The supplemental rule — which will be made final sometime later this year, after the agency examines comments — focuses more on significant sources of fugitive emissions of methane within the natural gas transmission industry. That is the good news. The bad news is that the type of monitoring of those sources that would be required will be much more costly than warranted, according to Beal. “While we are happy EPA at least limited monitoring to certain components, we still maintain that the program is not the way to get measurement of fugitive emissions,” she states.
Fiji C. George, director, Climate Change Strategies, El Paso Corp., says much the same thing.
“While EPA accepted some of our comments directing the focus of the proposal on major emitting sources, compliance with the rule for our production and transmission segments will be challenging due to the vast number of emission components to be monitored,” he offers. El Paso, like INGAA and other individual companies, will be pressing EPA to make changes in the final rule.
One of the industry’s major objections is that the supplemental would require direct measurement — the most expensive technology — for five emission sources: storage tanks (transmission) when scrubber dump valves are detected leaking, centrifugal compressor wet seal oil degassing vents, large reciprocating compressor rod packing vents, large compressor blowdown vent valve leaks and large compressor blowdown vent (unit isolation valve leaks), the latter two when leakage is detected.
For direct measurement, EPA proposes that the following technologies be used: high volume samplers, meters (such as rotameters, turbine meters, hot wire anemometers and others), and/or calibrated bags.
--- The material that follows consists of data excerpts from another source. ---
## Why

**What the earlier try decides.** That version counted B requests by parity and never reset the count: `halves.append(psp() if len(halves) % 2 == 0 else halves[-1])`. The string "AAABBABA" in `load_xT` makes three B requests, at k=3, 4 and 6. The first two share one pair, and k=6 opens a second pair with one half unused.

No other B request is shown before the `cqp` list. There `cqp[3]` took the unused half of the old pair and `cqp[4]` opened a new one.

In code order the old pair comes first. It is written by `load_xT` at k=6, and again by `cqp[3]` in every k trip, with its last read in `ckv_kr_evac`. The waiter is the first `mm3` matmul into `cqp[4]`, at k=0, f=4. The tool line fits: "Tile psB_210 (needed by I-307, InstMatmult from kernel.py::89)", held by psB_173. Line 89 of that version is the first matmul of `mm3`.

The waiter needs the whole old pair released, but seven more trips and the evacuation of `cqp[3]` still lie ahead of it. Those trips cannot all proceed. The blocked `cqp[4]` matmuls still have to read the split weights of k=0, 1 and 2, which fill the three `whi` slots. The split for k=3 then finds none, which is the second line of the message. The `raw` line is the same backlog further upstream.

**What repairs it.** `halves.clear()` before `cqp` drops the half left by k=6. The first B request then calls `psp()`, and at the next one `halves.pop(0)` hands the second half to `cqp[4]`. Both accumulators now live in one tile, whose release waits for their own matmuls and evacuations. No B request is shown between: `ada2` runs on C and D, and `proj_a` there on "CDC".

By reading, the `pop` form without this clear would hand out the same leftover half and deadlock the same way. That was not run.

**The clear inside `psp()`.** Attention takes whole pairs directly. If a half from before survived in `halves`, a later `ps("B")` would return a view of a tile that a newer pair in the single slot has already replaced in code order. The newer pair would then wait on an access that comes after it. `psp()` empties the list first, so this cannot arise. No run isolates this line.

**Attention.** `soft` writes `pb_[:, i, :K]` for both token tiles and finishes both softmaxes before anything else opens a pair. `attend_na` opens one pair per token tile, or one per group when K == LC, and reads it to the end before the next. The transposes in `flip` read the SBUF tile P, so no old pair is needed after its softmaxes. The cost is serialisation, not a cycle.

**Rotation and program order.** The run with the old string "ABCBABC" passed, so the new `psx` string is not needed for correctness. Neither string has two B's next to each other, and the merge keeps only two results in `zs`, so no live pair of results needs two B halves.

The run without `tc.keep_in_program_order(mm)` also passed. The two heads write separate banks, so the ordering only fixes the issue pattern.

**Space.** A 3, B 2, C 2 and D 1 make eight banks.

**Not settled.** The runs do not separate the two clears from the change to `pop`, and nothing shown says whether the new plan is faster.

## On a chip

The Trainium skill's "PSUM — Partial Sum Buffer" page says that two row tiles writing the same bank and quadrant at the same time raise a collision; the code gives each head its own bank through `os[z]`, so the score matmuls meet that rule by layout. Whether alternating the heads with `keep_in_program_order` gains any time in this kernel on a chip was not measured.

Other sources which would require monitoring, though not by direct methods, include: reciprocating and centrifugal compressors, including compressor and station blowdowns, centrifugal compressor wet and dry seals, wet seal oil degassing vents, reciprocating compressor rod packing vents, unit isolation valves, blowdown valves, compressor scrubber dump valves and gas pneumatic continuous bleed devices.
Monitoring of all sources included in the rule would have to start on Jan. 1, 2011. The EPA proposed rule will only require reporting of methane sources at compression stations emitting more than 25,000 metric tons a year of CO2 equivalent. That would subject 1,145 transmission facilities, or 59 percent of the total, to monitoring and reporting requirements. The supplemental rule also covers onshore petroleum and natural gas production, offshore petroleum and natural gas production, natural gas processing, natural gas transmission compressor stations, underground natural gas storage, liquefied natural gas (LNG) storage, LNG import and export terminals and distribution. EPA is not proposing to include reporting of fugitive emissions from natural gas pipeline segments between compressor stations.
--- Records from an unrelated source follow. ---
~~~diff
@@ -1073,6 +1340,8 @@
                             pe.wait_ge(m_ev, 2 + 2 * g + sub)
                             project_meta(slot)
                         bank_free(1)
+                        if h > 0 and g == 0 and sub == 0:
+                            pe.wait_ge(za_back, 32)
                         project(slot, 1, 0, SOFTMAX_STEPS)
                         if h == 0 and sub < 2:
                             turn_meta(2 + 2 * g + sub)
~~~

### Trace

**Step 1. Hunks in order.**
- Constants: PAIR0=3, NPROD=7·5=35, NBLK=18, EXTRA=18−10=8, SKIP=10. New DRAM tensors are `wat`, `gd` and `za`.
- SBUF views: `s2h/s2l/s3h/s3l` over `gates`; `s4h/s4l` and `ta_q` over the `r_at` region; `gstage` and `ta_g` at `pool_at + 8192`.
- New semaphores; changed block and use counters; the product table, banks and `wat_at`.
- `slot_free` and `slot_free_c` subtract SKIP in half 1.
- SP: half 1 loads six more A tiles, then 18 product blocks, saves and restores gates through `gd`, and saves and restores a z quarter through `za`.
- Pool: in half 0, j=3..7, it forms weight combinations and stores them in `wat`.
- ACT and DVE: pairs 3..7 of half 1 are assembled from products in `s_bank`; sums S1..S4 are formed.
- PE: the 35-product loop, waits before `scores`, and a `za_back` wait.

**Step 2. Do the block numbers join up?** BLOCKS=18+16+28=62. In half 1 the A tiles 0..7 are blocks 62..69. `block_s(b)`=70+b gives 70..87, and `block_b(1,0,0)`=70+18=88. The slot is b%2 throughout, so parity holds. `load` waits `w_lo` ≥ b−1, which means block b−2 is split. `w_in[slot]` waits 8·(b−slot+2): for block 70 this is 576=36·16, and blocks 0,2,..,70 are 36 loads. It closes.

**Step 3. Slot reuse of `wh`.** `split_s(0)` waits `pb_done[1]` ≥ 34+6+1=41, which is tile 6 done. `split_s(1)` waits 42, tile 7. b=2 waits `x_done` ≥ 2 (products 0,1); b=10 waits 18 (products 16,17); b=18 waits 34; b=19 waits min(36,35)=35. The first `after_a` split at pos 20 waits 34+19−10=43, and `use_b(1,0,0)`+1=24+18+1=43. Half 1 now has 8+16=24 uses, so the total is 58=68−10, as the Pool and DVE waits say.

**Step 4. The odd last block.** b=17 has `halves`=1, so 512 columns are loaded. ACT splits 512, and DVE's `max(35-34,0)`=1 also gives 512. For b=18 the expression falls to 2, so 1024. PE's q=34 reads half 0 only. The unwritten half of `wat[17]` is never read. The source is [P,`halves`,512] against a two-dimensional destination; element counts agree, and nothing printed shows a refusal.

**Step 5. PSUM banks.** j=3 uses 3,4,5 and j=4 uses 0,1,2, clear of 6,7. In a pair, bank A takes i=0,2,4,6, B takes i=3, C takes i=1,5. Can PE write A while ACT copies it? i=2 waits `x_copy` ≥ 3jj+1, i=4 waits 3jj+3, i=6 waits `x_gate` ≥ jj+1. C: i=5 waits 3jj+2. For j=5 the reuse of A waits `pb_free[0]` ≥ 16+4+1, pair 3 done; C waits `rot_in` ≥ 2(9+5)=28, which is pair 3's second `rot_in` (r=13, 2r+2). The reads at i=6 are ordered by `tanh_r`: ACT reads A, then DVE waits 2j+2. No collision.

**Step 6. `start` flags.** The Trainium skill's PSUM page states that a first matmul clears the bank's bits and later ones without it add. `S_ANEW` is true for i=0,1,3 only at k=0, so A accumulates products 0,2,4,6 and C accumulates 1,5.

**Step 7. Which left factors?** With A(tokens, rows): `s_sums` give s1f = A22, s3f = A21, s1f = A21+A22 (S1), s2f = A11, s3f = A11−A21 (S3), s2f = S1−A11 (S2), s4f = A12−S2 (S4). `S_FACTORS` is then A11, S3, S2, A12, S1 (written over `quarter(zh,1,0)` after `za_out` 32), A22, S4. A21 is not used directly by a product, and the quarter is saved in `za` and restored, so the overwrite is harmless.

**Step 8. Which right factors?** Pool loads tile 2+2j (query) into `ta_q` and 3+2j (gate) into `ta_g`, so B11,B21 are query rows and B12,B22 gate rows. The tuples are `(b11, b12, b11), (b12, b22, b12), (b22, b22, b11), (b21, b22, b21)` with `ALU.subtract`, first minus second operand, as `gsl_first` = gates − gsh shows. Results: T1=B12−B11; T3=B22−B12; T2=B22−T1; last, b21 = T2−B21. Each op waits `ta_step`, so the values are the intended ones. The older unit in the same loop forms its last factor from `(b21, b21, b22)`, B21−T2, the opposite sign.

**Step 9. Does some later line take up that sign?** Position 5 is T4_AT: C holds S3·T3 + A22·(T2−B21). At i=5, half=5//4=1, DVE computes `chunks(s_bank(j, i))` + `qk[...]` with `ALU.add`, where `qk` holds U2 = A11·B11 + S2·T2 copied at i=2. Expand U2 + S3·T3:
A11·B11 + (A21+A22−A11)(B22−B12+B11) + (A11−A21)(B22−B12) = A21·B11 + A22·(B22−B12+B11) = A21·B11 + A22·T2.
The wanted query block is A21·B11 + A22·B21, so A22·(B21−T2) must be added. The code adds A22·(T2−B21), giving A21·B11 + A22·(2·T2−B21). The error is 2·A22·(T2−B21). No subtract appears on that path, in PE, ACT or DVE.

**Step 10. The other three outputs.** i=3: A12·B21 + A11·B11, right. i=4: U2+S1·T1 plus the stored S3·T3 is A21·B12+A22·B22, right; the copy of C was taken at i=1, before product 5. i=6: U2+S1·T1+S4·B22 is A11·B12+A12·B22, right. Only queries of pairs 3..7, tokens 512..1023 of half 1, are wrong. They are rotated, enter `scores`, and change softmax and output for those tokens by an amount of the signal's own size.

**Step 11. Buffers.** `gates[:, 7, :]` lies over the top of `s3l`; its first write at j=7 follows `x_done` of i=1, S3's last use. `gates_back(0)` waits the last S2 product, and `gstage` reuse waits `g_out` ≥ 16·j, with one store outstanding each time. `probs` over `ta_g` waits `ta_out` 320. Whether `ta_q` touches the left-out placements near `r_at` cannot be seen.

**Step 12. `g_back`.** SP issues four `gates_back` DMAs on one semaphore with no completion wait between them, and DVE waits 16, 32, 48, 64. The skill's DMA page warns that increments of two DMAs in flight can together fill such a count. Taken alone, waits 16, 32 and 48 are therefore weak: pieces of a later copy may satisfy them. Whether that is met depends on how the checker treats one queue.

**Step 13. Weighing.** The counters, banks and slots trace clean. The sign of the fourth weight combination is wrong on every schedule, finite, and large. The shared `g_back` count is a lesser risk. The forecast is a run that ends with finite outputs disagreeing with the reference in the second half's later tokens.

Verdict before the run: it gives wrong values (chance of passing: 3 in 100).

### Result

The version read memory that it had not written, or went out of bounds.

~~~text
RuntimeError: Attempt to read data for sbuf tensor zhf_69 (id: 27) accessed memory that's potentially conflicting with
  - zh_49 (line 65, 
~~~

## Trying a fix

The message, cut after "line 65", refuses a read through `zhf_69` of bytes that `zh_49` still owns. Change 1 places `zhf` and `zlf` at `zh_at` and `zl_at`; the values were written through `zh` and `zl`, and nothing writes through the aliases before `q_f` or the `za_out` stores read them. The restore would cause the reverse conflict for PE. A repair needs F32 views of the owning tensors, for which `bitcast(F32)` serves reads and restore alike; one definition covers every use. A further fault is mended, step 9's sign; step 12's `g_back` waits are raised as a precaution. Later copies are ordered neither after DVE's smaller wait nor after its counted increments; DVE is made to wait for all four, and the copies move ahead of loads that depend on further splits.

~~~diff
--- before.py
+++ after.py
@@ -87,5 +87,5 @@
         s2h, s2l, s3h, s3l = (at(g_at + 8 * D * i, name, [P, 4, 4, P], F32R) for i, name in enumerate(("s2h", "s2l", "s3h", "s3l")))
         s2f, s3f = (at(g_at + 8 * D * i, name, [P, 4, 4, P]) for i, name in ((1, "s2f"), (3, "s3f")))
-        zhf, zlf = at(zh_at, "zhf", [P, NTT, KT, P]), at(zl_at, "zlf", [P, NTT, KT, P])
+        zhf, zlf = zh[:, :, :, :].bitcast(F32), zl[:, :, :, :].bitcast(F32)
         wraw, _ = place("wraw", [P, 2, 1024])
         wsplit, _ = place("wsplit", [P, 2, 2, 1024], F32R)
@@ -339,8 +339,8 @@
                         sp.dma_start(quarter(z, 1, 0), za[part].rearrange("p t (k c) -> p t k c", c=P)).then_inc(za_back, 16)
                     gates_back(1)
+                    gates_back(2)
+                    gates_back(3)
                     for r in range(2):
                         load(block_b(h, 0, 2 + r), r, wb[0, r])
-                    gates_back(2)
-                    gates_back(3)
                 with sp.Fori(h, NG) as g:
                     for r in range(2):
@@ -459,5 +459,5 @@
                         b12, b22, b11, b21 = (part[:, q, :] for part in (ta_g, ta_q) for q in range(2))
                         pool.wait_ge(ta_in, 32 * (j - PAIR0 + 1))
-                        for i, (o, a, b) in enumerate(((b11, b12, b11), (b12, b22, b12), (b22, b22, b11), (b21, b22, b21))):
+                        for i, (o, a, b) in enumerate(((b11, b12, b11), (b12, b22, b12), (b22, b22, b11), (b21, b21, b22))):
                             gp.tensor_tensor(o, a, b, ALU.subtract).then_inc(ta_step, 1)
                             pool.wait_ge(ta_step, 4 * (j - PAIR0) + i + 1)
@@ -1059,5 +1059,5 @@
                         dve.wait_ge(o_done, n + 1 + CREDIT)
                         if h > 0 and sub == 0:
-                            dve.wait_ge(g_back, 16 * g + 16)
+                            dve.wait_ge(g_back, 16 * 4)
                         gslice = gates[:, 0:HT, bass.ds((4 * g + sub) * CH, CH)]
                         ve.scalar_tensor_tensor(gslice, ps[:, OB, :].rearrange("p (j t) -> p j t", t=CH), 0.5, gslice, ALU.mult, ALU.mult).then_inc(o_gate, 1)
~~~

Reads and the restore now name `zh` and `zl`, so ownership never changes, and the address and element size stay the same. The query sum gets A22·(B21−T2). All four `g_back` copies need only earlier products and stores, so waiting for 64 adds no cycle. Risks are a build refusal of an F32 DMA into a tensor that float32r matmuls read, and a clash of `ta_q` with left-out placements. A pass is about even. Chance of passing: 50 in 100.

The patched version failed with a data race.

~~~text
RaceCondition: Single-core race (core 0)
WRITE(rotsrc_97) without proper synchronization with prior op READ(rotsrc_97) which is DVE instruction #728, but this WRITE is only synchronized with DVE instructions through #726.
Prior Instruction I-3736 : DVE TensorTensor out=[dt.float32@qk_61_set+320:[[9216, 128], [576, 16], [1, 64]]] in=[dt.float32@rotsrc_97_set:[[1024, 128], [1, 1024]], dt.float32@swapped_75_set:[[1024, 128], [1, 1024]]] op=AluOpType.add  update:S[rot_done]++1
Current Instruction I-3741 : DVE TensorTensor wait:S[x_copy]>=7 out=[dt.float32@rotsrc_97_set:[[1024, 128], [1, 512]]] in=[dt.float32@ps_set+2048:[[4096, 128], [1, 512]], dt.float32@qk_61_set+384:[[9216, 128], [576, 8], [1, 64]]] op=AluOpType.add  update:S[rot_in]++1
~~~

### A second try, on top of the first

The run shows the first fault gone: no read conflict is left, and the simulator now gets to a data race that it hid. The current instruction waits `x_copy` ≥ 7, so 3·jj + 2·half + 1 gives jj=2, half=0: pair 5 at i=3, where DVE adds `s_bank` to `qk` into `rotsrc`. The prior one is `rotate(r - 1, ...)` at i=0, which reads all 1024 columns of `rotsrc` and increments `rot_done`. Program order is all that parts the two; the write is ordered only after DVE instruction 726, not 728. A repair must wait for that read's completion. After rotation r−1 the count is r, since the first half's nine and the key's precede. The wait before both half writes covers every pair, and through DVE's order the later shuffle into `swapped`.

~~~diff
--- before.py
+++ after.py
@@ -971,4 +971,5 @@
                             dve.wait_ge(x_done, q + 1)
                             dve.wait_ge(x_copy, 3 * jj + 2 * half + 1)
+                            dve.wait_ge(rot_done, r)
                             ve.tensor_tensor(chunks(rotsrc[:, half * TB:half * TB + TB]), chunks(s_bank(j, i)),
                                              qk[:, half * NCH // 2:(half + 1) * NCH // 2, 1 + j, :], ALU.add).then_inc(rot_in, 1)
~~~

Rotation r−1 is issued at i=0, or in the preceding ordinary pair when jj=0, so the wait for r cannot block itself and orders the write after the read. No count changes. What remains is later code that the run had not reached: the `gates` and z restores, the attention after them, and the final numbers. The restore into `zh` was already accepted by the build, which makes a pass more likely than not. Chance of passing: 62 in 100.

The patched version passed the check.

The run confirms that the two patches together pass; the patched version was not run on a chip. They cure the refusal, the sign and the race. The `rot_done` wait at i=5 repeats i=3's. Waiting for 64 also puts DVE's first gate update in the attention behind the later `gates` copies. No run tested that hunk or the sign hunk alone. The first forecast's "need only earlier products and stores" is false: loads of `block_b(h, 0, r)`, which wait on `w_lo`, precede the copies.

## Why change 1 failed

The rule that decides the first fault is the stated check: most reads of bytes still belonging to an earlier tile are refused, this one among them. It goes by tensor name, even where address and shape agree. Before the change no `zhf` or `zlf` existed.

The EPA has not announced at what point GHG emitters will have to add GHG emissions to other Clean Air Act-controlled emissions for the purpose of determining whether those total emissions require the company to obtain an operating permit which would include limits on methane emissions. Presumably those permit requirements would not come into play for the gas transmission industry until at least after March 2012 when the first monitoring reports are due.
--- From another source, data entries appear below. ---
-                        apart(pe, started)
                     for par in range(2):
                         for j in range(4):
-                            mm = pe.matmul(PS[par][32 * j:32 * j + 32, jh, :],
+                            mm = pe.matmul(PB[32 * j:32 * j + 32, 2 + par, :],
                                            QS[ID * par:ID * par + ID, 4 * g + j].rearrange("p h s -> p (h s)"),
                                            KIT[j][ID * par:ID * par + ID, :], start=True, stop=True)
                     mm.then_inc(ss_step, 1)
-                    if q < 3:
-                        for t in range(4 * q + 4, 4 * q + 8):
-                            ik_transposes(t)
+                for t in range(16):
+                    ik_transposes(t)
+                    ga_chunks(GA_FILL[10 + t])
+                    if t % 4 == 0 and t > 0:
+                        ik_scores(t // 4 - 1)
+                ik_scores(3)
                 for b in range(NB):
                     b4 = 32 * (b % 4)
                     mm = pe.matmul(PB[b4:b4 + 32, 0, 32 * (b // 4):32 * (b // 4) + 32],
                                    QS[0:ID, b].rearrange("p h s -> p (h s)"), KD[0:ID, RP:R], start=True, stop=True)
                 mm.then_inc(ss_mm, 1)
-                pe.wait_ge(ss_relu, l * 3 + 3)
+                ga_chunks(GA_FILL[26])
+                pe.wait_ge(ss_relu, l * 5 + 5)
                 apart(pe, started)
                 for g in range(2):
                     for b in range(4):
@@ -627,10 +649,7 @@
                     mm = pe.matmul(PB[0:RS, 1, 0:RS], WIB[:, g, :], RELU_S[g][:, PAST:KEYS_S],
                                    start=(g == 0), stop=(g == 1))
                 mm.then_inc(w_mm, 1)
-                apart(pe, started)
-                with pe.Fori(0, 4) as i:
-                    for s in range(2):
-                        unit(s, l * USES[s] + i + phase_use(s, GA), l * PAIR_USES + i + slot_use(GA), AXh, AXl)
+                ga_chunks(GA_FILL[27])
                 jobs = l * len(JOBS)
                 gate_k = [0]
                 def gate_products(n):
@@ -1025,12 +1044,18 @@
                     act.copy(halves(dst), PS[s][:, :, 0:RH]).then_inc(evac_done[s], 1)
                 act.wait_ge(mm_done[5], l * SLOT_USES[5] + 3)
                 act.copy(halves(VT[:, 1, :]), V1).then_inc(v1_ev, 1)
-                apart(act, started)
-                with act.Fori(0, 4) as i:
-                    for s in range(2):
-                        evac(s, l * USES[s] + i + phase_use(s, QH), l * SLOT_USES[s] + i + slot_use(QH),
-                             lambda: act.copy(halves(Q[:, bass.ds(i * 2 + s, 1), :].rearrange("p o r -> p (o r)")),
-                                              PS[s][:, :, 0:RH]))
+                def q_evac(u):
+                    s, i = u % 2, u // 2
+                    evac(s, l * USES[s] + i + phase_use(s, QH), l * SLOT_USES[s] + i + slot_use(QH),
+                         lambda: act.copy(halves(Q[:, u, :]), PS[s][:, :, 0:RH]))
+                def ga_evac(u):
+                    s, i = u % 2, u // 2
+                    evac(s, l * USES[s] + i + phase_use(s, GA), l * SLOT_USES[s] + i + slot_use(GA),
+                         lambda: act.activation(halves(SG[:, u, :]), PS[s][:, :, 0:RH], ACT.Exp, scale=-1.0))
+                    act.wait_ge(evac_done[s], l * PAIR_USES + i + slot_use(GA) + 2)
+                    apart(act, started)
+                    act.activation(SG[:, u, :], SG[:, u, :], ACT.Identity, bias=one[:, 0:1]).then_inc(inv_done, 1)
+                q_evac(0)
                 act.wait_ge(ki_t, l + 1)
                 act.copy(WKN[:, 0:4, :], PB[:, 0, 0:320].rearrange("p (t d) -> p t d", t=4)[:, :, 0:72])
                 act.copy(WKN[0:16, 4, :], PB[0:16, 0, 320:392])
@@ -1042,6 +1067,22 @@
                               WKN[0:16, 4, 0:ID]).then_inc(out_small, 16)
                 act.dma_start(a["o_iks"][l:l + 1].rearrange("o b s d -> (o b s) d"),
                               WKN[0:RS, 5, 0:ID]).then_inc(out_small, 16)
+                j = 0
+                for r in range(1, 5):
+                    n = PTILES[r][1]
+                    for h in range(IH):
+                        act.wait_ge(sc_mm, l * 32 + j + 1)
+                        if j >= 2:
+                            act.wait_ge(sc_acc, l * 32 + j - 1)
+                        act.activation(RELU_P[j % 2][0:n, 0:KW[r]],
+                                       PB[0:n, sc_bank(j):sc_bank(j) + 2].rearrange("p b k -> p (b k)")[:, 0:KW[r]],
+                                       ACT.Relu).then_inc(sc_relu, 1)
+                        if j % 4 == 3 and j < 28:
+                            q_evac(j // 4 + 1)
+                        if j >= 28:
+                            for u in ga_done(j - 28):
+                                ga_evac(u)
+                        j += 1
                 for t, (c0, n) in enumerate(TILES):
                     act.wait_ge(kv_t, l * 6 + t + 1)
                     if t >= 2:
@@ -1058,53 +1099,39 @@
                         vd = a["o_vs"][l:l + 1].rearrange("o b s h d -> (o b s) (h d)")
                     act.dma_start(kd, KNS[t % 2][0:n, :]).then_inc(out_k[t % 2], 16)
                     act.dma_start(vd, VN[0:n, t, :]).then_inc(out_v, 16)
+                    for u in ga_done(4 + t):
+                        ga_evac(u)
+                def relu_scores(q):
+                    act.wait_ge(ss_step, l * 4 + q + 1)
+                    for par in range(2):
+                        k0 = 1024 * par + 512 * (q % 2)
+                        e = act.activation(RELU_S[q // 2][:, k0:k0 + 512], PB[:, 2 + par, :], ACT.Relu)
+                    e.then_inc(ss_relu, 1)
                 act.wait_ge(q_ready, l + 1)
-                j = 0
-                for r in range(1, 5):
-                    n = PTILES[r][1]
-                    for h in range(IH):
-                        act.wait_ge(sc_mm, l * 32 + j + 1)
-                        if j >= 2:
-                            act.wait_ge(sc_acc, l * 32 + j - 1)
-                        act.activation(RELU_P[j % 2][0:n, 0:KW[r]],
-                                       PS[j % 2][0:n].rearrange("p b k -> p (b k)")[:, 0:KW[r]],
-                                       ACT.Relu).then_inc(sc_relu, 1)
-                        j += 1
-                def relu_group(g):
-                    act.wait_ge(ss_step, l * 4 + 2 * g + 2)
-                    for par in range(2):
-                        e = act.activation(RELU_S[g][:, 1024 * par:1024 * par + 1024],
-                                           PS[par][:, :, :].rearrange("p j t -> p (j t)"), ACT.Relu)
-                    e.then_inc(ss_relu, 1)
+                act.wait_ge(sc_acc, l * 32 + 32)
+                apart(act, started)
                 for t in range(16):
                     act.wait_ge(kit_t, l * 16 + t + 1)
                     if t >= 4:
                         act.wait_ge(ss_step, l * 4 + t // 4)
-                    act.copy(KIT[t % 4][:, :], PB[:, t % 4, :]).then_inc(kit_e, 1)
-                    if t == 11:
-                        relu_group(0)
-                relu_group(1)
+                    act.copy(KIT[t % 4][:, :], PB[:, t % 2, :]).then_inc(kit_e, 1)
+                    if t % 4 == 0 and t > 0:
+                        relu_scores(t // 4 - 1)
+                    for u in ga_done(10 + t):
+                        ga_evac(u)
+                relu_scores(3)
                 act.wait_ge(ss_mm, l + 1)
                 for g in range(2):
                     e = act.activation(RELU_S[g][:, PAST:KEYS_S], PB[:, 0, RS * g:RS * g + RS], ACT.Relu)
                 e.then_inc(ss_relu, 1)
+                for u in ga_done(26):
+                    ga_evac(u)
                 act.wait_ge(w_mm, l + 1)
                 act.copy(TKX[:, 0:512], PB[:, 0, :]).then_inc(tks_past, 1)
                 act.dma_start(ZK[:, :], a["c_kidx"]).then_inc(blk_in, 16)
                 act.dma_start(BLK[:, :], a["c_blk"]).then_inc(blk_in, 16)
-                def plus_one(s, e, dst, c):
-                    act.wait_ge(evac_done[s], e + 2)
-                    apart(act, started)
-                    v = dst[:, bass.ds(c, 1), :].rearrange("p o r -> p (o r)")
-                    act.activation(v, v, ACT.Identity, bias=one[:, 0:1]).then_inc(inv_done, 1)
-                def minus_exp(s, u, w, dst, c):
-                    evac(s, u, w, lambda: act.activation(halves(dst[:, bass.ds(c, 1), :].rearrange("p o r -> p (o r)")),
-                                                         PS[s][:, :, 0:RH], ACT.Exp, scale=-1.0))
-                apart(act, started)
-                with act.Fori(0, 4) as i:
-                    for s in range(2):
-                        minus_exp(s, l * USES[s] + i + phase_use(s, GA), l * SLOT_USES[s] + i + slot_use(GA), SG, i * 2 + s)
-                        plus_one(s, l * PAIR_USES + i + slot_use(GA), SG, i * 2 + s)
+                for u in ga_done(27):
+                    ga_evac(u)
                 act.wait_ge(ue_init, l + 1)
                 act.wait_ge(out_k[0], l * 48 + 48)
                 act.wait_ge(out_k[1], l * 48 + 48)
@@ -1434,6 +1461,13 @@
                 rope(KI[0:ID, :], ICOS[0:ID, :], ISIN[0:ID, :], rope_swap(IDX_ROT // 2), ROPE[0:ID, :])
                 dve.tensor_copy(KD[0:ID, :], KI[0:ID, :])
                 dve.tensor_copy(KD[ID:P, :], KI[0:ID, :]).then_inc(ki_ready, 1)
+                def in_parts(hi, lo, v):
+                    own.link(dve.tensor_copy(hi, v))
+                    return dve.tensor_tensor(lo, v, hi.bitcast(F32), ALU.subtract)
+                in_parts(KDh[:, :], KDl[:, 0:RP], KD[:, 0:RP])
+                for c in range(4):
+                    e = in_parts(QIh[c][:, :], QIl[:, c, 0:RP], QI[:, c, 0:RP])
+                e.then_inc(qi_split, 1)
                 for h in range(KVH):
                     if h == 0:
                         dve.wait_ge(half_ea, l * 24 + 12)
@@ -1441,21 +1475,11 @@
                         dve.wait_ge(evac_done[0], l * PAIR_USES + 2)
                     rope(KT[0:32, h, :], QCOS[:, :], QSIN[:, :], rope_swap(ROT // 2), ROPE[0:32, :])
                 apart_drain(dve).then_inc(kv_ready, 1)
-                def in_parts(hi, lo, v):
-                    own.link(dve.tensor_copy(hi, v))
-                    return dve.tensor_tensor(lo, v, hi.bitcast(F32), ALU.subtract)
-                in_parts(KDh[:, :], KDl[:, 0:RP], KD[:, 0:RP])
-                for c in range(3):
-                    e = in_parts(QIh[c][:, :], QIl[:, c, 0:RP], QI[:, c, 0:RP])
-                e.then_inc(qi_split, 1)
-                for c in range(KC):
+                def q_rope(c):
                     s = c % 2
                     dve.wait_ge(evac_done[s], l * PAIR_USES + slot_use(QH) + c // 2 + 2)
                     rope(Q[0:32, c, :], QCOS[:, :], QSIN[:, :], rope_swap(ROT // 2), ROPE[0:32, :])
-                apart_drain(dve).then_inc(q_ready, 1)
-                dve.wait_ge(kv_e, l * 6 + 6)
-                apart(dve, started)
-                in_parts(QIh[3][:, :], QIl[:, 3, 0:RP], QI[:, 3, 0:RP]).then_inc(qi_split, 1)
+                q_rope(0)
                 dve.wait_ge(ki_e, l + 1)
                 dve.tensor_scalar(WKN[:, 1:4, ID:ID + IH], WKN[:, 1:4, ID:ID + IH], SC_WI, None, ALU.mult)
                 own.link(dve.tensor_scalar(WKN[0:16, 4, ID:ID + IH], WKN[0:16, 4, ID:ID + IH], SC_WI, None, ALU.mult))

“Gathering this information is the first step toward reducing greenhouse emissions and fostering innovative technologies for the clean energy future,” says EPA Administrator Lisa P. Jackson. “It’s especially important to track potent gases like methane, which traps more than 20 times as much heat as carbon and accelerates climate change. Once we know where we must act, American innovators and entrepreneurs can develop new technologies to protect our atmosphere and fight climate change.”
EPA estimates that the total cost for monitoring emissions in the first year is $56.0 million, and the total national annualized cost for subsequent years is $21.4 million. Of these costs, roughly 49.5 percent fall upon the onshore production segment in the first year, while 34.5 percent fall upon the gas transmission segment. Local distribution companies account for 3 percent.